Exercise objective >> Retyping the data exactly is the task. Include every line.

Given data >>
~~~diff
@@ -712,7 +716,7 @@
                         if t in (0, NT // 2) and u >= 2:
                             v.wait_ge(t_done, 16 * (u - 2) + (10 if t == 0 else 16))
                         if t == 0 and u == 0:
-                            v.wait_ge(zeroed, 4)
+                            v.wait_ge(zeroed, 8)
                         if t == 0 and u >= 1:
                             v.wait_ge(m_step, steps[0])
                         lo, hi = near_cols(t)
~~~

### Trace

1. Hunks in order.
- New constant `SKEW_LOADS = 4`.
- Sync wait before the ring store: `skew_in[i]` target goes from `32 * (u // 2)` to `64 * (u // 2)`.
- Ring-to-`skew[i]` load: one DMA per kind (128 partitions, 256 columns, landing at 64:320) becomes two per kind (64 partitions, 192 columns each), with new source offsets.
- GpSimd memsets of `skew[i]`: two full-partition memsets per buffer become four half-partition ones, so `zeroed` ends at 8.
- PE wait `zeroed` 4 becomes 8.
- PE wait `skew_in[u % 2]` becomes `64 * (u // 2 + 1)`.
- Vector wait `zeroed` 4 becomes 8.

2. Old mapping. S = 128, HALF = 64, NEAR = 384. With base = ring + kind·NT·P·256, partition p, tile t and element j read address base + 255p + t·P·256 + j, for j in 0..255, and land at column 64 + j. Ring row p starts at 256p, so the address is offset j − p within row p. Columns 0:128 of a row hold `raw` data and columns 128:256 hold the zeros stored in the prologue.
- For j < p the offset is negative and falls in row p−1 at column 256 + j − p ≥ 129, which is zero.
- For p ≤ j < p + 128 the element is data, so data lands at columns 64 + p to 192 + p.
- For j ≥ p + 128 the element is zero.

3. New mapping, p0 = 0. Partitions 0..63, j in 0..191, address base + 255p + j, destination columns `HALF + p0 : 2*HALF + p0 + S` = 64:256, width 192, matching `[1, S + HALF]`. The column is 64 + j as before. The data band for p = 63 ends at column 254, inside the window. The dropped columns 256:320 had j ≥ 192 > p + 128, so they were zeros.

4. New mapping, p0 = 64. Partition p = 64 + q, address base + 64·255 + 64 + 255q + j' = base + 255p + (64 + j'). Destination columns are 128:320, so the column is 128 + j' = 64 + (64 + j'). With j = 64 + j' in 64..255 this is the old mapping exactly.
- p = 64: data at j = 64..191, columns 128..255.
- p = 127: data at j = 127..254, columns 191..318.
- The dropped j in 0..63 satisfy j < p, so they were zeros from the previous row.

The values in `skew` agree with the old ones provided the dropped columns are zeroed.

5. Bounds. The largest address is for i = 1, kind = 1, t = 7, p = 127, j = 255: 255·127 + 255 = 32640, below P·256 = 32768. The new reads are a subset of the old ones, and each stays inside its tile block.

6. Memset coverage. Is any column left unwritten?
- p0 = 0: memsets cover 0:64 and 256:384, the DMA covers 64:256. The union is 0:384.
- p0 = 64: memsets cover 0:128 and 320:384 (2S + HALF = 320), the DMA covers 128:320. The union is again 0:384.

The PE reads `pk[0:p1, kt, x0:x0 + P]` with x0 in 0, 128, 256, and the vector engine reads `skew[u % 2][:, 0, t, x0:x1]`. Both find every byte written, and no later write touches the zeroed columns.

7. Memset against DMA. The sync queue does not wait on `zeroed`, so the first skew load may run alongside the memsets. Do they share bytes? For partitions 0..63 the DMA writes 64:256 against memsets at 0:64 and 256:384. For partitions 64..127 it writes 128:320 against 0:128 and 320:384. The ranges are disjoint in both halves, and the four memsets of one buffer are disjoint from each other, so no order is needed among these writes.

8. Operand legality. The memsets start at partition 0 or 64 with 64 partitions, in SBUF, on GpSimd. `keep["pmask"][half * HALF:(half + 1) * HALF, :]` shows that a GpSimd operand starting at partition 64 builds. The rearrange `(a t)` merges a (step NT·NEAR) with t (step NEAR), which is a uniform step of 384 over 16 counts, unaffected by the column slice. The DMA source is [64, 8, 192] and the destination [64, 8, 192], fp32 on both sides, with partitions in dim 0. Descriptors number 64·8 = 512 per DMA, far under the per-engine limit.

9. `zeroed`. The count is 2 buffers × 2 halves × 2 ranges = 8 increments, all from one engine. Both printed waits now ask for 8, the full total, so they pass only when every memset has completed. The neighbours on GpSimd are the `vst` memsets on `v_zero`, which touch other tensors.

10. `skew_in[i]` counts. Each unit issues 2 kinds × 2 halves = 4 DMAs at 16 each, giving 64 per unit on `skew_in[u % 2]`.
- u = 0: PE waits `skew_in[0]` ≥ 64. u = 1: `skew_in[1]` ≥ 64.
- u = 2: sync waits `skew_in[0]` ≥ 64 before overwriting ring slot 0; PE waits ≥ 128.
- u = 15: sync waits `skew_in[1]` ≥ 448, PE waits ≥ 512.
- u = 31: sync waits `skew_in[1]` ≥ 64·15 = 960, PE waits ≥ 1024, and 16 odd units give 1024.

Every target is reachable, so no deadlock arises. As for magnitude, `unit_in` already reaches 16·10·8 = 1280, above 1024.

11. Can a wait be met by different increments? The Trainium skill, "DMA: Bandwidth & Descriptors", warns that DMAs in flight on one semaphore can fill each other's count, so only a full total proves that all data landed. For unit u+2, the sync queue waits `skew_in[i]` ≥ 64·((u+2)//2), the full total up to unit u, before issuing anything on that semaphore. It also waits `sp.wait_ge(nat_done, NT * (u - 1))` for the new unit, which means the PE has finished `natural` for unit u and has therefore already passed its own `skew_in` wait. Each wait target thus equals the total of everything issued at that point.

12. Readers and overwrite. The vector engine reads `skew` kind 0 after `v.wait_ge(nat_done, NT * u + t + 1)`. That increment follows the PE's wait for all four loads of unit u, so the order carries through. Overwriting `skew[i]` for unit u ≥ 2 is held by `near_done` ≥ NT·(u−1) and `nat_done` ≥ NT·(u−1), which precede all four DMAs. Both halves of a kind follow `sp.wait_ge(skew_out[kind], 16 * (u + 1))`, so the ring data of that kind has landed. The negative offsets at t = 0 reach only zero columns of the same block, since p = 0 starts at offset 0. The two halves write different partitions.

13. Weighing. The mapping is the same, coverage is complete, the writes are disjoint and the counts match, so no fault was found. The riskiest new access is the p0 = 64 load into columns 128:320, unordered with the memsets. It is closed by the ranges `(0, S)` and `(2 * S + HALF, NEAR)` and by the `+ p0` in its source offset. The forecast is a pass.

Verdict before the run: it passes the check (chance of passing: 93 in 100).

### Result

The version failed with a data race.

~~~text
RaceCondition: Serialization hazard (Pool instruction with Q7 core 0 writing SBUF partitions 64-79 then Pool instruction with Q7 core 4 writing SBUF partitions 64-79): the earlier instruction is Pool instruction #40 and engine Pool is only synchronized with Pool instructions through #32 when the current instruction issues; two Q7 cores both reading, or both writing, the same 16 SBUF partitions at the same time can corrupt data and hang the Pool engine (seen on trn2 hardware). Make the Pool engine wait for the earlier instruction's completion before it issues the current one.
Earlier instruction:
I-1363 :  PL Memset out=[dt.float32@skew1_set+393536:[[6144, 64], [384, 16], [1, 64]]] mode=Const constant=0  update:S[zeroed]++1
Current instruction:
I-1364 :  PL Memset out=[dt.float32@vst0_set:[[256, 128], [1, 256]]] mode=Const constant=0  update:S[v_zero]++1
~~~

Expected output >>
~~~diff
@@ -712,7 +716,7 @@
                         if t in (0, NT // 2) and u >= 2:
                             v.wait_ge(t_done, 16 * (u - 2) + (10 if t == 0 else 16))
                         if t == 0 and u == 0:
-                            v.wait_ge(zeroed, 4)
+                            v.wait_ge(zeroed, 8)
                         if t == 0 and u >= 1:
                             v.wait_ge(m_step, steps[0])
                         lo, hi = near_cols(t)
~~~

### Trace

1. Hunks in order.
- New constant `SKEW_LOADS = 4`.
- Sync wait before the ring store: `skew_in[i]` target goes from `32 * (u // 2)` to `64 * (u // 2)`.
- Ring-to-`skew[i]` load: one DMA per kind (128 partitions, 256 columns, landing at 64:320) becomes two per kind (64 partitions, 192 columns each), with new source offsets.
- GpSimd memsets of `skew[i]`: two full-partition memsets per buffer become four half-partition ones, so `zeroed` ends at 8.
- PE wait `zeroed` 4 becomes 8.
- PE wait `skew_in[u % 2]` becomes `64 * (u // 2 + 1)`.
- Vector wait `zeroed` 4 becomes 8.

2. Old mapping. S = 128, HALF = 64, NEAR = 384. With base = ring + kind·NT·P·256, partition p, tile t and element j read address base + 255p + t·P·256 + j, for j in 0..255, and land at column 64 + j. Ring row p starts at 256p, so the address is offset j − p within row p. Columns 0:128 of a row hold `raw` data and columns 128:256 hold the zeros stored in the prologue.
- For j < p the offset is negative and falls in row p−1 at column 256 + j − p ≥ 129, which is zero.
- For p ≤ j < p + 128 the element is data, so data lands at columns 64 + p to 192 + p.
- For j ≥ p + 128 the element is zero.

3. New mapping, p0 = 0. Partitions 0..63, j in 0..191, address base + 255p + j, destination columns `HALF + p0 : 2*HALF + p0 + S` = 64:256, width 192, matching `[1, S + HALF]`. The column is 64 + j as before. The data band for p = 63 ends at column 254, inside the window. The dropped columns 256:320 had j ≥ 192 > p + 128, so they were zeros.

4. New mapping, p0 = 64. Partition p = 64 + q, address base + 64·255 + 64 + 255q + j' = base + 255p + (64 + j'). Destination columns are 128:320, so the column is 128 + j' = 64 + (64 + j'). With j = 64 + j' in 64..255 this is the old mapping exactly.
- p = 64: data at j = 64..191, columns 128..255.
- p = 127: data at j = 127..254, columns 191..318.
- The dropped j in 0..63 satisfy j < p, so they were zeros from the previous row.

The values in `skew` agree with the old ones provided the dropped columns are zeroed.

5. Bounds. The largest address is for i = 1, kind = 1, t = 7, p = 127, j = 255: 255·127 + 255 = 32640, below P·256 = 32768. The new reads are a subset of the old ones, and each stays inside its tile block.

6. Memset coverage. Is any column left unwritten?
- p0 = 0: memsets cover 0:64 and 256:384, the DMA covers 64:256. The union is 0:384.
- p0 = 64: memsets cover 0:128 and 320:384 (2S + HALF = 320), the DMA covers 128:320. The union is again 0:384.

The PE reads `pk[0:p1, kt, x0:x0 + P]` with x0 in 0, 128, 256, and the vector engine reads `skew[u % 2][:, 0, t, x0:x1]`. Both find every byte written, and no later write touches the zeroed columns.

7. Memset against DMA. The sync queue does not wait on `zeroed`, so the first skew load may run alongside the memsets. Do they share bytes? For partitions 0..63 the DMA writes 64:256 against memsets at 0:64 and 256:384. For partitions 64..127 it writes 128:320 against 0:128 and 320:384. The ranges are disjoint in both halves, and the four memsets of one buffer are disjoint from each other, so no order is needed among these writes.

8. Operand legality. The memsets start at partition 0 or 64 with 64 partitions, in SBUF, on GpSimd. `keep["pmask"][half * HALF:(half + 1) * HALF, :]` shows that a GpSimd operand starting at partition 64 builds. The rearrange `(a t)` merges a (step NT·NEAR) with t (step NEAR), which is a uniform step of 384 over 16 counts, unaffected by the column slice. The DMA source is [64, 8, 192] and the destination [64, 8, 192], fp32 on both sides, with partitions in dim 0. Descriptors number 64·8 = 512 per DMA, far under the per-engine limit.

9. `zeroed`. The count is 2 buffers × 2 halves × 2 ranges = 8 increments, all from one engine. Both printed waits now ask for 8, the full total, so they pass only when every memset has completed. The neighbours on GpSimd are the `vst` memsets on `v_zero`, which touch other tensors.

10. `skew_in[i]` counts. Each unit issues 2 kinds × 2 halves = 4 DMAs at 16 each, giving 64 per unit on `skew_in[u % 2]`.
- u = 0: PE waits `skew_in[0]` ≥ 64. u = 1: `skew_in[1]` ≥ 64.
- u = 2: sync waits `skew_in[0]` ≥ 64 before overwriting ring slot 0; PE waits ≥ 128.
- u = 15: sync waits `skew_in[1]` ≥ 448, PE waits ≥ 512.
- u = 31: sync waits `skew_in[1]` ≥ 64·15 = 960, PE waits ≥ 1024, and 16 odd units give 1024.

Every target is reachable, so no deadlock arises. As for magnitude, `unit_in` already reaches 16·10·8 = 1280, above 1024.

11. Can a wait be met by different increments? The Trainium skill, "DMA: Bandwidth & Descriptors", warns that DMAs in flight on one semaphore can fill each other's count, so only a full total proves that all data landed. For unit u+2, the sync queue waits `skew_in[i]` ≥ 64·((u+2)//2), the full total up to unit u, before issuing anything on that semaphore. It also waits `sp.wait_ge(nat_done, NT * (u - 1))` for the new unit, which means the PE has finished `natural` for unit u and has therefore already passed its own `skew_in` wait. Each wait target thus equals the total of everything issued at that point.

12. Readers and overwrite. The vector engine reads `skew` kind 0 after `v.wait_ge(nat_done, NT * u + t + 1)`. That increment follows the PE's wait for all four loads of unit u, so the order carries through. Overwriting `skew[i]` for unit u ≥ 2 is held by `near_done` ≥ NT·(u−1) and `nat_done` ≥ NT·(u−1), which precede all four DMAs. Both halves of a kind follow `sp.wait_ge(skew_out[kind], 16 * (u + 1))`, so the ring data of that kind has landed. The negative offsets at t = 0 reach only zero columns of the same block, since p = 0 starts at offset 0. The two halves write different partitions.

13. Weighing. The mapping is the same, coverage is complete, the writes are disjoint and the counts match, so no fault was found. The riskiest new access is the p0 = 64 load into columns 128:320, unordered with the memsets. It is closed by the ranges `(0, S)` and `(2 * S + HALF, NEAR)` and by the `+ p0` in its source offset. The forecast is a pass.

Verdict before the run: it passes the check (chance of passing: 93 in 100).

### Result

The version failed with a data race.

~~~text
RaceCondition: Serialization hazard (Pool instruction with Q7 core 0 writing SBUF partitions 64-79 then Pool instruction with Q7 core 4 writing SBUF partitions 64-79): the earlier instruction is Pool instruction #40 and engine Pool is only synchronized with Pool instructions through #32 when the current instruction issues; two Q7 cores both reading, or both writing, the same 16 SBUF partitions at the same time can corrupt data and hang the Pool engine (seen on trn2 hardware). Make the Pool engine wait for the earlier instruction's completion before it issues the current one.
Earlier instruction:
I-1363 :  PL Memset out=[dt.float32@skew1_set+393536:[[6144, 64], [384, 16], [1, 64]]] mode=Const constant=0  update:S[zeroed]++1
Current instruction:
I-1364 :  PL Memset out=[dt.float32@vst0_set:[[256, 128], [1, 256]]] mode=Const constant=0  update:S[v_zero]++1
~~~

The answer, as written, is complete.